There is also scope to develop the domestic/household biogas market, which includes small-scale farms and small holdings. Currently, there is no local manufacturer of biodigesters, meaning that individual homeowners or farmers have to import them. Another barrier, he says, is that in many communities, biogas is seen as a ‘poor man’s fuel’ and there is a perception that it is unhygienic.
A biodigester is a system that literally digests organic material but is a closed system and therefore does not emit odours or attract flies or other pests.
With our current power crisis, I believe there is massive scope for developing the biogas industry. This is especially true in poorer communities or rural areas where there would be huge benefits from decreasing dependence on the national energy grid. There is not enough being done to create awareness of this technology as a viable alternative for power generation, and there is no regulatory framework to support the development of the technology.
In 2016, a project was launched by the University of Fort Hare and the Eastern Cape local government that saw the installation of 28 biogas digesters in villages in the Alice district. Several similar projects have been launched in rural schools and communities around South Africa, with mixed long-term success.

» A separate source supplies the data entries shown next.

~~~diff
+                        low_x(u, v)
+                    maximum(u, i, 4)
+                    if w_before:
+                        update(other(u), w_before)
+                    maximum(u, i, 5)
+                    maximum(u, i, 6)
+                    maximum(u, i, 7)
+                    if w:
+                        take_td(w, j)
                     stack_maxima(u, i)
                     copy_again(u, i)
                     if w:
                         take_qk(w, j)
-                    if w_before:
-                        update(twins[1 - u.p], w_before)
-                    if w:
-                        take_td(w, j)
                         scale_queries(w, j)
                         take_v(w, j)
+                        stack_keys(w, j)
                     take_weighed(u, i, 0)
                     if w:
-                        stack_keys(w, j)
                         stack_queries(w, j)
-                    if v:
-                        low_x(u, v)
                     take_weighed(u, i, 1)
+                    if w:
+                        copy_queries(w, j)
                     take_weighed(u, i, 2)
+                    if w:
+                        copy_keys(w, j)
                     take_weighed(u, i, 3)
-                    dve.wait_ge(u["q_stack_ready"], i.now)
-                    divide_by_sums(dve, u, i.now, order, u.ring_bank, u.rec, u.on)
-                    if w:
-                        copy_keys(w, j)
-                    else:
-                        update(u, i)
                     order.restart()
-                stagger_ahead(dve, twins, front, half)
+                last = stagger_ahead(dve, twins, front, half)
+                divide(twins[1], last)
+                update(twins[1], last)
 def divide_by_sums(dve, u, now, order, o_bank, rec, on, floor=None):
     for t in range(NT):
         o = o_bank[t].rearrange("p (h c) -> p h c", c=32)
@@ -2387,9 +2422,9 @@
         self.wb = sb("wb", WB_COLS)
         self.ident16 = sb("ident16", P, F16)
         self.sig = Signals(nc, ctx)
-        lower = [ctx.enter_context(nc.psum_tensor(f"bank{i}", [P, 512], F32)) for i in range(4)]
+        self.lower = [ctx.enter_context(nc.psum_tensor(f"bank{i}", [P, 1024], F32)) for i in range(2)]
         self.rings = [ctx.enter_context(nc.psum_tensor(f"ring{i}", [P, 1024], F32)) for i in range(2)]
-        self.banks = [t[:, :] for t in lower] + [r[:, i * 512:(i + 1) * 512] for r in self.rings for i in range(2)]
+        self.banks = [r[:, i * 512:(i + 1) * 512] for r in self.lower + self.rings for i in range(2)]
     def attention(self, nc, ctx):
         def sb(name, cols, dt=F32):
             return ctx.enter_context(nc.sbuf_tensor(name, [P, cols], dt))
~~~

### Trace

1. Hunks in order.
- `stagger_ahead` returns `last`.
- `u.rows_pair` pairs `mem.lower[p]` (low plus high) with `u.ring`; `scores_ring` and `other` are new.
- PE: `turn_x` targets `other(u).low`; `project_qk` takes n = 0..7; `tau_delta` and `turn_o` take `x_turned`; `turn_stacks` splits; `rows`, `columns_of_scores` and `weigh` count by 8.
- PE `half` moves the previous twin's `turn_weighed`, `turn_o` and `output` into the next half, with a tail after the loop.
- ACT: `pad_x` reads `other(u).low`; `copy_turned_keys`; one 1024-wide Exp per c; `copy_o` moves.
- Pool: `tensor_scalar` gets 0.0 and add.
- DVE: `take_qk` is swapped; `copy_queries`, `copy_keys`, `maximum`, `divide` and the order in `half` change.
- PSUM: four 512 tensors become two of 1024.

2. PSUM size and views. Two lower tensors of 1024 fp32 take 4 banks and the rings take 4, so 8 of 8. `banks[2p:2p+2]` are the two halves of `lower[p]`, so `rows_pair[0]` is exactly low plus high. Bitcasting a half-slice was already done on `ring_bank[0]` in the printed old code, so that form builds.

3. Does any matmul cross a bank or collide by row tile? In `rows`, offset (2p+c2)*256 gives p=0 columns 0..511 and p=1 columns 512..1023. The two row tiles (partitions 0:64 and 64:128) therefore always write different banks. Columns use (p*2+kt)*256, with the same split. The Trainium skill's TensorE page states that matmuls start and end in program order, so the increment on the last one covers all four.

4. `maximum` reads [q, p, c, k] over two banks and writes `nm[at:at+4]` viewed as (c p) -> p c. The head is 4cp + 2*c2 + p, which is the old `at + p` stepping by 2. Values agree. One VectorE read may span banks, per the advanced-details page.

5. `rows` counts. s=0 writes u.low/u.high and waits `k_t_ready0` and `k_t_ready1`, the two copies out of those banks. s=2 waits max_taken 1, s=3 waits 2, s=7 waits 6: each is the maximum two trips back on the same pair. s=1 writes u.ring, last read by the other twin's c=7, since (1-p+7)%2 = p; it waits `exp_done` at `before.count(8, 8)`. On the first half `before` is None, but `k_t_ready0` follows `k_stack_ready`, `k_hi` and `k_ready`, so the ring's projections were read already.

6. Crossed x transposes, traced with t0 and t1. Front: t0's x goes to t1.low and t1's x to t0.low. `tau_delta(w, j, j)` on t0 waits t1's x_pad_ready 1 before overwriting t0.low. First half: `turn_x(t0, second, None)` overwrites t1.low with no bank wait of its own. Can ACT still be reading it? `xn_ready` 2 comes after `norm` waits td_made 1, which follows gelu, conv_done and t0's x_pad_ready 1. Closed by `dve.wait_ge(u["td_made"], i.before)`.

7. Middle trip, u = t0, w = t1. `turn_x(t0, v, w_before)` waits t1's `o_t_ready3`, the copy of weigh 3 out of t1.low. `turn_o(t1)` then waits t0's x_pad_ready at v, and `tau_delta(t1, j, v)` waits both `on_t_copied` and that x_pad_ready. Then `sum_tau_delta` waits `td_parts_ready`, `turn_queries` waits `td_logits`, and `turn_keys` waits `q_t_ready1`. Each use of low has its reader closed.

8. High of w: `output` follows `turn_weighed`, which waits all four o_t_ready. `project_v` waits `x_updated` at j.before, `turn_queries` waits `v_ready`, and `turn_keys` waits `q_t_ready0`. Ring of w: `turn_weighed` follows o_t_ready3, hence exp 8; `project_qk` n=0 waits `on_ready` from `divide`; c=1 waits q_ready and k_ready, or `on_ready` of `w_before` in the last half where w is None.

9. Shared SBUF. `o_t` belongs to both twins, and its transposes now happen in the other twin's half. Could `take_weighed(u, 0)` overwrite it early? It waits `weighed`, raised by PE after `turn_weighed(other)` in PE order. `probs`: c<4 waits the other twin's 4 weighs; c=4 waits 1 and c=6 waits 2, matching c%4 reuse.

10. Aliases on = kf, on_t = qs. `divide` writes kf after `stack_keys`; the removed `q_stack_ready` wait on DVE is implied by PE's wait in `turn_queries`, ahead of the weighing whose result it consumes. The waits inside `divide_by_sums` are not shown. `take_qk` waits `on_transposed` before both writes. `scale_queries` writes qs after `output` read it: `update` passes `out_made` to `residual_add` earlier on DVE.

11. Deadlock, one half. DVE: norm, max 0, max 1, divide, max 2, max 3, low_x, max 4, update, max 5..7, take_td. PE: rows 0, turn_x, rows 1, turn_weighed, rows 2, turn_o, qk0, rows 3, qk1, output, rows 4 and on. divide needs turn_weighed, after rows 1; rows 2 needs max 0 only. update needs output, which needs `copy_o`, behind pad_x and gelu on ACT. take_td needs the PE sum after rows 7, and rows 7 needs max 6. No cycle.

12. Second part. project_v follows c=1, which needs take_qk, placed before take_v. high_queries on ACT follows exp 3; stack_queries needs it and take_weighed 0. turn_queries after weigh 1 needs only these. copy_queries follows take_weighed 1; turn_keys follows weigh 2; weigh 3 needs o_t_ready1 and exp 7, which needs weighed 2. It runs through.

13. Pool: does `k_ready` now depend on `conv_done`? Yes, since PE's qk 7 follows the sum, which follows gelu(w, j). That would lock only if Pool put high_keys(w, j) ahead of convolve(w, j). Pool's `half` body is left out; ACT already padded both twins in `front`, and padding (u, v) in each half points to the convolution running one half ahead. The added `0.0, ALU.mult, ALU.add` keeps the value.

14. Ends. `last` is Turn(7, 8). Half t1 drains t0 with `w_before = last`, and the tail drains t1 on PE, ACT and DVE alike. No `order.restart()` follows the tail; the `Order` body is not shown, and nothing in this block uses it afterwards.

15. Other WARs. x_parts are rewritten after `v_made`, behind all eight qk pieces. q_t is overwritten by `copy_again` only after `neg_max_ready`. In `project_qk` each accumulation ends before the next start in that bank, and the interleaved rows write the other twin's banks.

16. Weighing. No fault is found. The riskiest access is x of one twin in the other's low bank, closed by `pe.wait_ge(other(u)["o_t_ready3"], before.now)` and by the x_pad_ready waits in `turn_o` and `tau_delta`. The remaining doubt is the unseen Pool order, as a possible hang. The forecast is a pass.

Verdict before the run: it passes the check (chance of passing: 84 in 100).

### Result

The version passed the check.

We need to take the biogas industry to new heights in this country in service of a greener economy. The benefits are significant, not only in terms of reducing emissions but also in a more reliable form of power generation when we are experiencing increasing blackouts. Biogas digesters are applicable in rural communities and urban and suburban contexts for domestic and industrial use. A more decisive legislative framework, increased access to the technology, greater awareness and a change of mindset will help boost biogas production, which could be an energy game-changer in South Africa.